So many managers are talking about innovative business and operating models. The ambition is often to find new concepts for the value chain with a more open and collaborative touch. Why not focus on own strength and competencies – and let others do jobs that they know best. Outsource, offshore or even crowdsource activities. The goal is a far more agile and lean setup of the organization – nice idea and really trendy. While working with such groups of managers on these types ofconcepts, I often find it is intellectually not too hard to come to valuable concepts and designs.
But once the idea is there the struggle starts. The implementation still is a question of solid change management – feasible. But how to manage and sustain such open and collaborative operating models and organizations. Is there some theory of expertise around? What’s good practice?
To understand these questions, one has to understand the challenges behind the management of collaborative operating models. What are the key differences between traditional more closed organizations and the new style open models? In my experiences, there are two very critical points:
1. Decision making in traditional organizations is based on hierarchical power. This makes life for managers quite comfortable. In open collaborative organizations, power does not come in the first place from status or hierarchy but the ability to negotiate. Decisions are a product of skilled negotiation between the partners.
2. In collaborative organization models, the interest and expectations of the participating partners are far less aligned than thought in the beginning. This is for sure a challenge as managers are in a constant stakeholder management process trying getting the one direction of the partner crowd.
These differences are very fundamental to our way of managing and thinking about organizations. Most of our management tools and methods like IMS (Integrated management System), EFQM, TQM, Six Sigma etc. are not at all designed to drive collaborative models. They seem to be even contra productive as their basis is the well-integrated solid classic organization with nice structures and process under one roof.
Looking out for experience and methods for these new management challenges in collaborative operations we can take a closer look a very interesting field: The international development cooperation. The German development agency GIZ (Gesellschaft für Internationale Zusammenarbeit) has the task to develop and manage huge and complex development programs all over the world. Such programs – like for example transforming the entire health system in Indonesia – require in most cases a participation of many players with very different backgrounds and interest (like political institutions, donors, NGO’s etc.). For the managers, this kind of setup is incredibly challenging – and sometimes frustrating. It is pure collaboration.
GIZ saw the problem and analyzed dozens of their programs and spend a huge research on finding out what makes management of collaborative operations work and what doesn’t. They find out five success factors of managing collaborative programs and organizations:
1. Strategy – orientation and strategy is the common ground of partners and the fuel for alignment of interest. Strategy becomes a constant process for collaborators.
2. Cooperative system – defining the space, the “skin” and the stakeholder involvement is a task the GIZ calls setting the cooperative system. It is well known from the system theory that demarcation is critical to manage a system.

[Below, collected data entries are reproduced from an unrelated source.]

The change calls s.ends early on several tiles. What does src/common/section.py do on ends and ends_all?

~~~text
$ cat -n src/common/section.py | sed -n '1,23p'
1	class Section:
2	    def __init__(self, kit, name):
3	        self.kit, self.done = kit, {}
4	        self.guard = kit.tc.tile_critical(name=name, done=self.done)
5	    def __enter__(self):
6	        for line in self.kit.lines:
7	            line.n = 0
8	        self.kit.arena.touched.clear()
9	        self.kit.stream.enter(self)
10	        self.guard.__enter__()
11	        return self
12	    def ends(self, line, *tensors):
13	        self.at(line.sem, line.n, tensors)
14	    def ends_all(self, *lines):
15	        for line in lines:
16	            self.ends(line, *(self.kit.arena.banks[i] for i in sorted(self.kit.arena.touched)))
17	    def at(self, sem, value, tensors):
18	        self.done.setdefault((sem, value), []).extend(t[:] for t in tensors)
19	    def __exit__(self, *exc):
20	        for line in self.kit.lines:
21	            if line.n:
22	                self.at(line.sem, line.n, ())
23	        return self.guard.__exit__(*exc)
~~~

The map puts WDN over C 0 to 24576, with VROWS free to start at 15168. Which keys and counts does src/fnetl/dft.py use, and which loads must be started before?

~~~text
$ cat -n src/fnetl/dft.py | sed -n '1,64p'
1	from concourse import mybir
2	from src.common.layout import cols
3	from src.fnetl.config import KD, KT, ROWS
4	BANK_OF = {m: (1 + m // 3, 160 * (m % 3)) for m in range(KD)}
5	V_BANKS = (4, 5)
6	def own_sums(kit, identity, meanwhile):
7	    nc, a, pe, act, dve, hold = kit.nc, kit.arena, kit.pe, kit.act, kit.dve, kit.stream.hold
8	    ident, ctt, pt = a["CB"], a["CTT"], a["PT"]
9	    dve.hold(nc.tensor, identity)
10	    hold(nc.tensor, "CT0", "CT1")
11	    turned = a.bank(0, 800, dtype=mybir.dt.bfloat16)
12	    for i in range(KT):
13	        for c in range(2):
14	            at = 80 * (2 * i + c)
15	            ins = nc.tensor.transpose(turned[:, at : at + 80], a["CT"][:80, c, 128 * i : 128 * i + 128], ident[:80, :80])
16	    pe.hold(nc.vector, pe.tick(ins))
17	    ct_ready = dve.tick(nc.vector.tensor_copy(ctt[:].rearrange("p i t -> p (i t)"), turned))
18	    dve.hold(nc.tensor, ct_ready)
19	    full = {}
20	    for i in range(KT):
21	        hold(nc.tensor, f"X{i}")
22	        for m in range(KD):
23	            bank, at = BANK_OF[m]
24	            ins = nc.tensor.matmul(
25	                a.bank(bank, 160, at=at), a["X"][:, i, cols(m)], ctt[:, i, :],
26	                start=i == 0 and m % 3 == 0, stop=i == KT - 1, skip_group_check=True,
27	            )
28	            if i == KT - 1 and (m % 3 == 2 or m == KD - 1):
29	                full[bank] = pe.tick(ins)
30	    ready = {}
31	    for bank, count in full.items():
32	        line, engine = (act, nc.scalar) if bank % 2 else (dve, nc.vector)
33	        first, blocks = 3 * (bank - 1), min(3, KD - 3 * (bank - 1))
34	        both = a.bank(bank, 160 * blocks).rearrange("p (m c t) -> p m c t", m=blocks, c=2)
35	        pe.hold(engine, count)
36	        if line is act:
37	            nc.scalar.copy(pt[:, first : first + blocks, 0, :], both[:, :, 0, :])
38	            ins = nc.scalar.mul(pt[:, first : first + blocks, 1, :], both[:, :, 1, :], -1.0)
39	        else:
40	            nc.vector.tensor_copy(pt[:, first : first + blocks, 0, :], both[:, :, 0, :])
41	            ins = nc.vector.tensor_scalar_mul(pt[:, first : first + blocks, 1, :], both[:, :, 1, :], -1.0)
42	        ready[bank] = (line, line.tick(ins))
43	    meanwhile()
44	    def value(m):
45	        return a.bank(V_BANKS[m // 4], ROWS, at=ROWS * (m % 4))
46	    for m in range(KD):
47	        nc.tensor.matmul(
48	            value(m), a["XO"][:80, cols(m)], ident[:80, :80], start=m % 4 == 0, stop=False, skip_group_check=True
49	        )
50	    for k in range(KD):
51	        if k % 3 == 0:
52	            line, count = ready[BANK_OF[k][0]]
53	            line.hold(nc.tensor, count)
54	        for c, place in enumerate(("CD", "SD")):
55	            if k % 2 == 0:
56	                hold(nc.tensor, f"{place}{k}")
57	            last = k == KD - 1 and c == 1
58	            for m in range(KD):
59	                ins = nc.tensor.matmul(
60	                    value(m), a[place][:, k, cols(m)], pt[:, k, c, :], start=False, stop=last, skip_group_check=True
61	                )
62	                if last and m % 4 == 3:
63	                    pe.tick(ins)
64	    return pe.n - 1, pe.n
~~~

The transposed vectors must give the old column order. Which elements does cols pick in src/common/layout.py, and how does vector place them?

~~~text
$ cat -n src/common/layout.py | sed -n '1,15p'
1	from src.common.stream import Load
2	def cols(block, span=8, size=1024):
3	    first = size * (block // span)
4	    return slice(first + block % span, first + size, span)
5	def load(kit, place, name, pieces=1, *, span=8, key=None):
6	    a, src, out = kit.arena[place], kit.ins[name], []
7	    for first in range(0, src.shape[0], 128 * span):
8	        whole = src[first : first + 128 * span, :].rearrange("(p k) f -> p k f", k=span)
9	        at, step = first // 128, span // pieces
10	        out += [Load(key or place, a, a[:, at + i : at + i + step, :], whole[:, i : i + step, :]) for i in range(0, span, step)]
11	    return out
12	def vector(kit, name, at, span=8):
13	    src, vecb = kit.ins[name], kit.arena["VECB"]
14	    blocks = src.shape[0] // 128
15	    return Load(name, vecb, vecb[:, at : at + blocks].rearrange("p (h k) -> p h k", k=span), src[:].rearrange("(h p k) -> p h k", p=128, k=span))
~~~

3. Steering structure – as hierarchy is not the paradigm of collaborative models, there is need for negotiating a performing steering structure. It is all about taking decisions and keeping the system agile.
4. Processes – alike strategy the players have to design and set processes for collaboration as a common ground. To agree on such standards and to enforce them may be a demanding task for the involved managers.
5. Learning & Innovation – the strength of collaborative systems can only be unfolded if there is the ability of learning and innovating on the way.
GIZ designed a very useful management concept around these five success factors called “CapacityWorks”. To my knowledge it is the first and so far only method and toolset to really address the management of collaborative operating models. In the GIZ every manager has to be an expert in CapacityWorks. A whole new management discipline that could be of great value for the new breed of managers in innovative collaborative operating models.